Dr. Rota inherited that probability course from the legendary mathematician Norbert Wiener. In July 1998 he was named the Norbert Wiener Professor of Mathematics. He won the James R. Killian Faculty Achievement Award at MIT in 1996, which recognizes extraordinary professional accomplishments and service to MIT. He had been advisor to at least 44 graduate students and many undergraduates throughout his career. He joined the MIT faculty in 1959 in the mathematics department. The word philosophy was added to his title in 1972.

He won the Steele Prize of the AMS in 1988 and the Medal for Distinguished Service from the National Security Agency in 1992. He held four honorary degrees from the University of Strasbourg, France (1984); the University L'Aquila, Italy (1990); the University of Bologna, Italy (1996); and Brooklyn Polytechnical University (1997).

Dr. Rota was the invited presenter at the 1998 American Mathematical Society (AMS) Colloquium Lectures, a series of three lectures of increasing complexity presented each year by one of the world's most eminent mathematicians. He was to have presented three lectures — the Groswald Memorial Lectures — at Temple University in Philadelphia on Monday, Tuesday and Wednesday. He was elected to the National Academy of Sciences in 1982, was vice president of the American Mathematical Society (AMS) from 1995-97 and was a member of numerous other mathematical and philosophical organizations.

He was author or coauthor of seven books and founding editor of three journals: Journal of Combinatorial Theory (1966), Advances in Mathematics (1967) and Advances in Applied Mathematics (1979), as well as founding editor of several book series, including Mathematicians of Our Time (MIT Press); Contemporary Mathematician (Birkhäuser Boston) and Encyclopedia of Mathematics (Cambridge University Press); and served on the editorial boards of many other journals. He had published close to 200 papers in mathematics or philosophy, and more than 500 short book reviews.

He had been a consultant to the Los Alamos Scientific Laboratory since 1966, and for the Rand Corporation from 1966-71 and Brookhaven National Laboratory from 1969-1973. A book entitled Essays of the Future, edited by Dr. Rota, is dedicated to Nick Metropolis, the sole survivor of the original Los Alamos group. The book, scheduled for publication in October, was conceived entirely by Dr. Rota.

Dr.

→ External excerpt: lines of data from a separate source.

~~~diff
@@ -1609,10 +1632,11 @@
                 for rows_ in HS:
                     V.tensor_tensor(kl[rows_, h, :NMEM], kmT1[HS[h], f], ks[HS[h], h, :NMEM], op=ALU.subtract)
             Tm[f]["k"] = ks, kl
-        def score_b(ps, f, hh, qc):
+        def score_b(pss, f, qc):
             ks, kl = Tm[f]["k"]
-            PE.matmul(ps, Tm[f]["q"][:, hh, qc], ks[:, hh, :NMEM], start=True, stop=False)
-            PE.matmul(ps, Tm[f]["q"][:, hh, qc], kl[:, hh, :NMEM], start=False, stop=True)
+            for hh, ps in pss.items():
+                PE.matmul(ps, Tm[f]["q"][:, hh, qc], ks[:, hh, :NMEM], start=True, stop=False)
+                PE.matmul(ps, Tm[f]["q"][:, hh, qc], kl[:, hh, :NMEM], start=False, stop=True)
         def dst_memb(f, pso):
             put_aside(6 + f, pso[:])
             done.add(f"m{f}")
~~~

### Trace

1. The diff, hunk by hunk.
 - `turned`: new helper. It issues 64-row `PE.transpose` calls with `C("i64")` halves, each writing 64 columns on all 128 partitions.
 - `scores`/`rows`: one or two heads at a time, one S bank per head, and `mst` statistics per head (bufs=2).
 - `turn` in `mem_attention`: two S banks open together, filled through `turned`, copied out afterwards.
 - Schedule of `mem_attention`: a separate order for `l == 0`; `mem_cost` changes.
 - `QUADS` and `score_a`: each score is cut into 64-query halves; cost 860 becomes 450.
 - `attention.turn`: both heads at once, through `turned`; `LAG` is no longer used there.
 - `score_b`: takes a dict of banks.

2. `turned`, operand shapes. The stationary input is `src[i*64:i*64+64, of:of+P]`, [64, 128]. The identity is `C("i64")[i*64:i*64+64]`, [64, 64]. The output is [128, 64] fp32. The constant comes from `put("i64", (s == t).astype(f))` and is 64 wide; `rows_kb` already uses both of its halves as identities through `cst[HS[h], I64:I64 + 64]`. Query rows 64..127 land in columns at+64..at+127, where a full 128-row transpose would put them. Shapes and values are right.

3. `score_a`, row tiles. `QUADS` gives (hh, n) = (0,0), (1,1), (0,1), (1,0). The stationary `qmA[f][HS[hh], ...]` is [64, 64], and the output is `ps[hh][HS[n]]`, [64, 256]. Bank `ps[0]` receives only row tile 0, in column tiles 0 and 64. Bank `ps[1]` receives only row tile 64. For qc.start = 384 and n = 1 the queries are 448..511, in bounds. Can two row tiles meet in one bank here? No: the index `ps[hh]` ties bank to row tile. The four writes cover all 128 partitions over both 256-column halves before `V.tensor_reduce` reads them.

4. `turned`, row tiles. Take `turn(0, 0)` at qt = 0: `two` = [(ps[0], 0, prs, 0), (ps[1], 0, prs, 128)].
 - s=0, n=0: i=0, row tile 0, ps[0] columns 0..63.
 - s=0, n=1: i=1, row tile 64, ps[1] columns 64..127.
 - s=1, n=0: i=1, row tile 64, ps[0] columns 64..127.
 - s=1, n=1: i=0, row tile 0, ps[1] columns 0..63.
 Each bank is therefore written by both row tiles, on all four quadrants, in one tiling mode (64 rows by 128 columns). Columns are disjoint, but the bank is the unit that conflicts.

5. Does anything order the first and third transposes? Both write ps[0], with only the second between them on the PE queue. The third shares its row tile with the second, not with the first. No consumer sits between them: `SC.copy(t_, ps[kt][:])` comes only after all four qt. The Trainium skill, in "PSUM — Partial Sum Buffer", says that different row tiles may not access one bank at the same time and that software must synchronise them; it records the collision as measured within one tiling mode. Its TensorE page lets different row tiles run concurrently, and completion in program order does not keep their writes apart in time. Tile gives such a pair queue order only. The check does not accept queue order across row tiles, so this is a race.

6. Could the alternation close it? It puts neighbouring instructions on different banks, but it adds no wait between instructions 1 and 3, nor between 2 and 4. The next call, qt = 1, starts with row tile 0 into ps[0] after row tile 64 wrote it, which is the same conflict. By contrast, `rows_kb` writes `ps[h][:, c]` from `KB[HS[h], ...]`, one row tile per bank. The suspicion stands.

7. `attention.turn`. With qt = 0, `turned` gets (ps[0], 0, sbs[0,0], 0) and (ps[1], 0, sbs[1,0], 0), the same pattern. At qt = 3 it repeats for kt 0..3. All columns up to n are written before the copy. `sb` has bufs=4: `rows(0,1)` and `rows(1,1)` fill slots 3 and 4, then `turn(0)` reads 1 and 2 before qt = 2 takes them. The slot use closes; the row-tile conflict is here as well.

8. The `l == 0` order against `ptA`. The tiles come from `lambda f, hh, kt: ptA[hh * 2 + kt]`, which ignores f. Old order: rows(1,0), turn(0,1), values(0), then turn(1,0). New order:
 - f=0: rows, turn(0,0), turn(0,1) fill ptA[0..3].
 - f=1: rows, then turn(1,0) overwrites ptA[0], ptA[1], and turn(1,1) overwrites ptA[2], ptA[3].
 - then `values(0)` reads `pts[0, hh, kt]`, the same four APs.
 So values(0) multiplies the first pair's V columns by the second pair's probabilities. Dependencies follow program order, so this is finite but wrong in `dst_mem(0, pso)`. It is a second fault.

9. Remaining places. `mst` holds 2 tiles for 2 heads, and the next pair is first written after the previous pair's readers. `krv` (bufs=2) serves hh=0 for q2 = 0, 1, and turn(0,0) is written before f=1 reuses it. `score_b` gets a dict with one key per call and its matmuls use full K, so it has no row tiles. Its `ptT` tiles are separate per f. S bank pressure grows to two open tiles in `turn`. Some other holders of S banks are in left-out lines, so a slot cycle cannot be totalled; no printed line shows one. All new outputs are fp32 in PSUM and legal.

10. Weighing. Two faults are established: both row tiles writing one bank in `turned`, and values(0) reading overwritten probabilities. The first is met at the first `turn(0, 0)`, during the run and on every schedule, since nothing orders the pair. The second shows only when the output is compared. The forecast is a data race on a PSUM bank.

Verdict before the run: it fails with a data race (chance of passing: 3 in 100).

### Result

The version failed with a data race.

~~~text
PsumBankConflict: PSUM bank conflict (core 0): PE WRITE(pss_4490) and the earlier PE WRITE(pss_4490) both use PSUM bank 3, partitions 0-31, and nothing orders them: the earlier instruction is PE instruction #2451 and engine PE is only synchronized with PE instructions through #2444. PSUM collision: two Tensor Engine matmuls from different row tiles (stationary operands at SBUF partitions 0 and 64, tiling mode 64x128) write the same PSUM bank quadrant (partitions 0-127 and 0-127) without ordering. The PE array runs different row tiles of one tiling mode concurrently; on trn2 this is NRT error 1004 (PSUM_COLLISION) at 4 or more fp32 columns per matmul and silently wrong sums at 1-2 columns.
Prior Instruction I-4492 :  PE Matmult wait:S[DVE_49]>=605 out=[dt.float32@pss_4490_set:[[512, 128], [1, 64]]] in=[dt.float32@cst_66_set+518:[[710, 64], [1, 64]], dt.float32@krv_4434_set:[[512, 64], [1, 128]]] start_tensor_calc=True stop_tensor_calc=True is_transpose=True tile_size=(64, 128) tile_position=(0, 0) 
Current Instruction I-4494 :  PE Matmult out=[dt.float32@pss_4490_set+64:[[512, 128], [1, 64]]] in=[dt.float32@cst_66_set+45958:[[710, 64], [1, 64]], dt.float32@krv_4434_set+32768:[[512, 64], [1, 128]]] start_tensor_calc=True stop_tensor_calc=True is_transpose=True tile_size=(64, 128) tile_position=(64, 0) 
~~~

Rota was born on April 27, 1932 to a prominent family in Vigevano, Italy. Many of his family members had achieved prominence in their fields; his uncle by marriage, Flaiano, wrote scripts for Federico Fellini's films, including La Dolce Vita; his father, Giovanni Rota, was a civil engineer and architect who specialized in anti-earthquake structures.

Dr. Rota was educated in Italy until 1945, when his family was forced to leave Vigevano to escape Mussolini's death squads during World War II. Giovanni Rota was known to be anti-fascist and had been listed on Mussolini's death list. He took his family to hide for a time in Northern Italy before crossing the border into Switzerland and later moving to Ecuador, where Dr. Rota completed high school. The story of the family's escape has been told by his sister, Ester Rota Gasperoni, in two books, Orage sur le Lac (Rainstorm on the Lake) (L'Ecole des Loisirs, 1995) and L'arbre des Capulies (The Cherry Tree) (L'Ecole des Loisirs, 1996).

Dr. Rota, who was fluent in English, Italian, Spanish and French, and could read German and Latin, came to the United States in 1950. He received the BA summa cum laude from Princeton University in 1953, the MA from Yale University in 1954 and the PhD, also from Yale, in 1956, all in mathematics. He married Teresa Rondon in 1956; they divorced in 1980.

He is survived by his sister, Ester Rota Gasperoni; a nephew, Franco Gasperoni; and a niece, Laura Gasperoni Patanella, all of Paris; and an aunt, Rosetta Flaiano, of Switzerland.

Burial of the ashes will be in Vigevano, Italy. A public memorial service is being planned at MIT for Friday, April 30. A separate memorial service is also being planned by students of Dr. Rota.